As a political party, the PAP needs what sociologist Chua Beng Huat calls ‘performance legitimacy’ because personal charisma is not its strong suit.  To do so, however, the party hoards most of the credit for Singapore’s success, and has reinforced the narrative that political leadership is the alpha and the omega of our economic ‘miracle’. In the Singaporean fairytale, MNCs are your Ah Ma, Trade unions are the Big Bad Wolf, and PAP is the passing woodsman wielding its Hatchet of Tripartitism. 

This belief is also reiterated in some of our most popular truisms. Truisms like “multi-party democracy will spell the end of Singapore”, and  “we cannot afford to vote ‘wrongly’ or else a Chee Soon Juan-shaped hole will sink us”. 

This is all fine by me, except you can’t turn around and look for scapegoats when things go to shit. If you want to assume ultimate responsibility for Singapore’s successes, then you are obliged to do the same for its cockups. Don’t go all Communist on us only when there’s a bountiful harvest of blame in need of redistribution. 

Complicity

MUJI and Uniqlo source some of their cotton from Xinjiang, where reports of mass incarceration has been reported. Source: Ecotextile
Secondly is the charge of complicity within such narratives—the idea that we should all shut up because we live in HDB flats built by migrant workers. 

If this is the logic, then no one has any right to criticise anything in this era of globalisation, because we are all complicit in some evil as consumers. 

God forbid that we should say bad things about Xi Jinping or the mass incarceration of Uyghurs while using Foxconn-made MacBooks and wearing Uniqlo shirts made from 100% Xinjiang cotton. How dare we raise our eyebrow at China’s policies whilst buying Made-in-China face masks to protect ourselves and our frontline workers.

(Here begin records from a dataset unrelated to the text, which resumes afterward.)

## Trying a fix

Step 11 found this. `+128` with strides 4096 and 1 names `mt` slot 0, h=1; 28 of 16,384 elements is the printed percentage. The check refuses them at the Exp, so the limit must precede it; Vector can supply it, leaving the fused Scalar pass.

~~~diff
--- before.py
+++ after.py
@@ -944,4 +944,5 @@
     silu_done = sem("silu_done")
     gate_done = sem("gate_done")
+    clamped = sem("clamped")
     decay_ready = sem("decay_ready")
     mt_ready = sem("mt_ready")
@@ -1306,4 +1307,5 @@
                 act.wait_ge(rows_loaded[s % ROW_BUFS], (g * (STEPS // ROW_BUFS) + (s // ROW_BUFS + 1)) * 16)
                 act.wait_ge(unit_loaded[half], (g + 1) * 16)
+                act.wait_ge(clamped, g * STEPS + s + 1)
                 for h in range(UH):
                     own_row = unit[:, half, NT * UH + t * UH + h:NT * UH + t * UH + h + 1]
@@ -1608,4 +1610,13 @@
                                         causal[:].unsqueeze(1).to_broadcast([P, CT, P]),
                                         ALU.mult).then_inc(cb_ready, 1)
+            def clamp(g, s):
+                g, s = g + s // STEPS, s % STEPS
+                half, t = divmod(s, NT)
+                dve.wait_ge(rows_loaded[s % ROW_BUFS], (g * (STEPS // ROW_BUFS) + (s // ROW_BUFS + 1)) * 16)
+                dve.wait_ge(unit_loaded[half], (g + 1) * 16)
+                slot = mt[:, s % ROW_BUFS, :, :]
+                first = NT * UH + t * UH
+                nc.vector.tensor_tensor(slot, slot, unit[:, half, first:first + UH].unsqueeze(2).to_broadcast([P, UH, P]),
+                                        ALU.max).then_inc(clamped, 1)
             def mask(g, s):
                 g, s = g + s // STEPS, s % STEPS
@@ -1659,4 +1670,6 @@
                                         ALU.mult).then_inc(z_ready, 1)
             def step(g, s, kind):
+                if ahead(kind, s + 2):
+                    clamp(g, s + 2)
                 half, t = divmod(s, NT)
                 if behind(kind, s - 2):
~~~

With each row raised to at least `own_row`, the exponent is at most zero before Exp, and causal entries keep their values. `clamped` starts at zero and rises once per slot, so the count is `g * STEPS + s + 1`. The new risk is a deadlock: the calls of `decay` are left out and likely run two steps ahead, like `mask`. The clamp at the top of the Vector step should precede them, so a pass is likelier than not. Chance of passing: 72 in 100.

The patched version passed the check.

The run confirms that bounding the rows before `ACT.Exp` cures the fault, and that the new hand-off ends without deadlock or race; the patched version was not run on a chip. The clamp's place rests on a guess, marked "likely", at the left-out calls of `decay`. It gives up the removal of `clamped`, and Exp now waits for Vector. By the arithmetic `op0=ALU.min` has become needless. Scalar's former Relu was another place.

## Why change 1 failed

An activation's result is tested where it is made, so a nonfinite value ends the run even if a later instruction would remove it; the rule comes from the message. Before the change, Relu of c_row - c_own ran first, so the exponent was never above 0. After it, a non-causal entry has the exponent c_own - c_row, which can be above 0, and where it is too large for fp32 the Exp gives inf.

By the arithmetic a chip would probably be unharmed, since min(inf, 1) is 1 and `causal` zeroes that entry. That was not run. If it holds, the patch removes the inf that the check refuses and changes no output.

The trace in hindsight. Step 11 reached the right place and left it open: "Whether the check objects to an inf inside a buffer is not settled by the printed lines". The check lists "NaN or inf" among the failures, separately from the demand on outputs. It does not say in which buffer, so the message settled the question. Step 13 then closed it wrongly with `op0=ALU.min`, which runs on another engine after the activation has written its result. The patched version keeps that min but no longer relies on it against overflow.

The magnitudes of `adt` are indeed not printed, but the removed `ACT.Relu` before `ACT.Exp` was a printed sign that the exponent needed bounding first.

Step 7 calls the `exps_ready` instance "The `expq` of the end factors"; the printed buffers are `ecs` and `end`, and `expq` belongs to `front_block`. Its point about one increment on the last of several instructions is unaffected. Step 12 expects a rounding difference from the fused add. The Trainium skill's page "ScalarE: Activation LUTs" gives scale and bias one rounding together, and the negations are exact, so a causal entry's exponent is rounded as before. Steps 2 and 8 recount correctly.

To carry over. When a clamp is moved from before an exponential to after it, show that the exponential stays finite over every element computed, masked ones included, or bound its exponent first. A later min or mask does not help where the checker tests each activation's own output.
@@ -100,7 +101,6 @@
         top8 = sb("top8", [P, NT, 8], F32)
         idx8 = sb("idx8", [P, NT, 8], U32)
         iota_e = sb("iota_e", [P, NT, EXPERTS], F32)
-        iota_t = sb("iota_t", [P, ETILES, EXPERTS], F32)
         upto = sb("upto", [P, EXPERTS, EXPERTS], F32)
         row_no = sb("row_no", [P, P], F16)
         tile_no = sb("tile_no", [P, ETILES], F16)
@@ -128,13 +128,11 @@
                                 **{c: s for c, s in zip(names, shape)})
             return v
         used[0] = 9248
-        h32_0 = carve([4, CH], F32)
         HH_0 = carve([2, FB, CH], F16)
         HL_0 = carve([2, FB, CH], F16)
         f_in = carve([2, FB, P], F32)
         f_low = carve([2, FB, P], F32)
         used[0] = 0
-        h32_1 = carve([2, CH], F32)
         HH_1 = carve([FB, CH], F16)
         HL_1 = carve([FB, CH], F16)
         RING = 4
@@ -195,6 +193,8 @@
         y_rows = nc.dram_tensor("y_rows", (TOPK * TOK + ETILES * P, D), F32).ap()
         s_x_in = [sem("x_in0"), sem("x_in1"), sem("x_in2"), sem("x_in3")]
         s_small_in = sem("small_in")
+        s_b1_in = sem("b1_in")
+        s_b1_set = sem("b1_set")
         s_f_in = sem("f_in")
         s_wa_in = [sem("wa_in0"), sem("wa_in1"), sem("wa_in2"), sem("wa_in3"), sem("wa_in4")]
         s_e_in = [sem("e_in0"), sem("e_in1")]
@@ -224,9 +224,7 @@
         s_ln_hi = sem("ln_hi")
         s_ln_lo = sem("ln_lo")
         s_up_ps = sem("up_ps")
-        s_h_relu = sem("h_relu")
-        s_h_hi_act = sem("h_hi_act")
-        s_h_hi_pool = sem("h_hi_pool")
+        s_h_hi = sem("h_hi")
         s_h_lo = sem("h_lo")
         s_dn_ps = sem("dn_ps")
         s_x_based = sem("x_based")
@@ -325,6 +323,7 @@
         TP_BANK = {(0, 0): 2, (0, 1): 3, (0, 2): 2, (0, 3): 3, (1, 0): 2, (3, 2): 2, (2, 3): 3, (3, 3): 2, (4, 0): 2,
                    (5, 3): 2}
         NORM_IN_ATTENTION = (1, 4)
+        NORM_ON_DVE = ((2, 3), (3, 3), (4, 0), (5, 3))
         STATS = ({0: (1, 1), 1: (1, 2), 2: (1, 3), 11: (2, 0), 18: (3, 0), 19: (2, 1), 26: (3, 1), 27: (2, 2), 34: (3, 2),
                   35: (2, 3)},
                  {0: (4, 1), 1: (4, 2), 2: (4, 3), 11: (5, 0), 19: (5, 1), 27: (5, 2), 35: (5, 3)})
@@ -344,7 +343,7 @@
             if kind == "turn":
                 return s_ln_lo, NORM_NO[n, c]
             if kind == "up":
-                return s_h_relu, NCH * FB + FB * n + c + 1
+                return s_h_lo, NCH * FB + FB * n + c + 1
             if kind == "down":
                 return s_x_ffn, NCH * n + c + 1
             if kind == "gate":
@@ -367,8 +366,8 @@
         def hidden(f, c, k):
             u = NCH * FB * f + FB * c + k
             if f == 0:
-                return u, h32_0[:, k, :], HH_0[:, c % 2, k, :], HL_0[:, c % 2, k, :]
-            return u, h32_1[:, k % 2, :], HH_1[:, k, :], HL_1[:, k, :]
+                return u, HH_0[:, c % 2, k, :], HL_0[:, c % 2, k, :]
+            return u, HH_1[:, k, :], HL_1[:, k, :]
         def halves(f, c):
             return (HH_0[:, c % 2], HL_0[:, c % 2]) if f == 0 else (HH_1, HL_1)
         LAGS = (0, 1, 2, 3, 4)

The answer is obviously that people are complicit to different degrees. Yes, we are all responsible, but we are not all equally responsible. The average HDB-dweller does not profit as greatly from the cheap migrant labour as say, the average construction industry subcontractor. Likewise, they are not as complicit as Keppel’s shareholders or the policymakers who authored this economic model. In fact, I would wager that cheap foreign labour actually hurts a small number of Singaporeans, whose wages are depressed by the abundant supply.

Equating the average tax-paying 3-room HDB dweller to your average MOM policymaker silences the former whilst absolving the latter of its larger share of guilt. It also functions as a veiled threat which pits the powerless lower-middle-income Singaporean against the even more powerless migrant worker, whilst deflecting blame away from those with more agency.

Source: HBO
Ultimately, what’s disappointing about the PR campaign is its predictability. When inequality emerged as a contentious issue in 2018, the government’s response was to point the finger at Singaporean attitudes, whilst wilfully ignoring any mention of policy.

Now, with Covid-19, they are trying on a different version of the same PR strategy: complain about Singaporean attitudes towards migrant workers as if it were the sole instigator. 

Yes, nobody will deny that some Singaporeans hate migrant workers. Yes, many want to deport them just to lower the case count. However, let’s not pretend our labour policy is crafted with just xenophobia in mind. If you want to take credit for this economic model’s many successes, then you should also take responsibility for its occasional pitfalls. Don’t hide behind ‘society’ and ‘everyone’ when it’s convenient to do so. After all, unity and accountability are not mutually exclusive concepts.